Official Docling Client using IBM's DocumentConverter.

This is the primary document extraction method, using the official Docling library for end-to-end PDF processing.

Based on IBM Granite Docling official documentation: https://www.ibm.com/granite/docs/models/docling https://huggingface.co/ibm-granite/granite-docling-258M

Classes

OfficialDoclingResult

Result from official Docling conversion.

OfficialDoclingClient

Client for official IBM Docling DocumentConverter.

This client uses the official Docling Python library for document extraction, providing a more reliable pipeline than the vLLM endpoint.

Constructor:

def __init__(self) -> None

Methods

convert_document

def convert_document(self, pdf_bytes: bytes, filename: str = 'document.pdf', estimated_page_count: int | None = None, progress_callback: Any | None = None, enable_table_detection: bool | None = None) -> OfficialDoclingResult

Convert PDF using official Docling library.

Uses the standard pipeline (proven reliable, ~2.3s/page).

Args: pdf_bytes: PDF file content filename: Original filename for logging estimated_page_count: Optional page count for dynamic timeout calculation progress_callback: Optional callback function called every 30 seconds during conversion. Callback signature: (progress_percent: int, elapsed_seconds: int, stage: str) -> None

Returns: OfficialDoclingResult with document, markdown, html, and metadata

Raises: ValueError: If file size exceeds limit, page count exceeds limit, or content quality is insufficient TimeoutError: If conversion exceeds timeout

convert_document_vlm

def convert_document_vlm(self, pdf_bytes: bytes, filename: str = 'document.pdf', estimated_page_count: int | None = None) -> OfficialDoclingResult | None

Convert PDF using VLM pipeline (time-boxed, single attempt).

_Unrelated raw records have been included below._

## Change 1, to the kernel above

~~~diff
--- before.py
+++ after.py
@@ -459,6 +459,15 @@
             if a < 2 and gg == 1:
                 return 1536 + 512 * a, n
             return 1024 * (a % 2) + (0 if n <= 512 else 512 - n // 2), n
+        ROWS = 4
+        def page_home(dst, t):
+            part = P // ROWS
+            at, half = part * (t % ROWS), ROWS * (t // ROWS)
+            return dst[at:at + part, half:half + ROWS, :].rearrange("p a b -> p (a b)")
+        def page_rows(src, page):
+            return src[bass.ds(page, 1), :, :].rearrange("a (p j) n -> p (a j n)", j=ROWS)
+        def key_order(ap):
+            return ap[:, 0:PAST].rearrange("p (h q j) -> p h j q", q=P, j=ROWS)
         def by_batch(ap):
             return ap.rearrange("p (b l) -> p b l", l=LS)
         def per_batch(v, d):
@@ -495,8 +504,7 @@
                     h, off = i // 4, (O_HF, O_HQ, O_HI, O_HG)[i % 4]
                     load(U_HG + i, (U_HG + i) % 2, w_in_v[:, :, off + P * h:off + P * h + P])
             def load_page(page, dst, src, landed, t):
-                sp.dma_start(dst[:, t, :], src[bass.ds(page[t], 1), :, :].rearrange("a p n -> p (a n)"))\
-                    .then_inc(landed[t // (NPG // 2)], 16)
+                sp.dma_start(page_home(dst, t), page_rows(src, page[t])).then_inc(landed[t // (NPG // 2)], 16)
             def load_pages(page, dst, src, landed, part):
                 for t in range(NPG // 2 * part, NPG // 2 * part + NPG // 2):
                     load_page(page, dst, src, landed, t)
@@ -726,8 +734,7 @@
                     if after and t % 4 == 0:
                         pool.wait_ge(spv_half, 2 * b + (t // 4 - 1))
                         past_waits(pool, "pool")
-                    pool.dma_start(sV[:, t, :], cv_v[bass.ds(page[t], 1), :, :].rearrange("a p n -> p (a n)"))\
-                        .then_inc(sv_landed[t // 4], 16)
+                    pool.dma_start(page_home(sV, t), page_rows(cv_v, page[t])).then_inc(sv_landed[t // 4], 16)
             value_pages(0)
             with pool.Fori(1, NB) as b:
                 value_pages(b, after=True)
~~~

This is a tool method - decision to use it is made by the handler. Conversion logic is identical to convert_document(), but uses VLM converter.

Args: pdf_bytes: PDF file content filename: Original filename estimated_page_count: Optional page count for timeout calculation

Returns: OfficialDoclingResult if successful, None if failed/timed out

health_check

def health_check(self) -> bool

Check if the official Docling client is healthy.

Returns: True if client is ready, False otherwise

Functions

get_official_docling_client

def get_official_docling_client() -> OfficialDoclingClient

Get or create singleton official Docling client.

close_official_docling_client

def close_official_docling_client() -> None

Close and release the singleton official Docling client.

Call this during shutdown to properly release resources.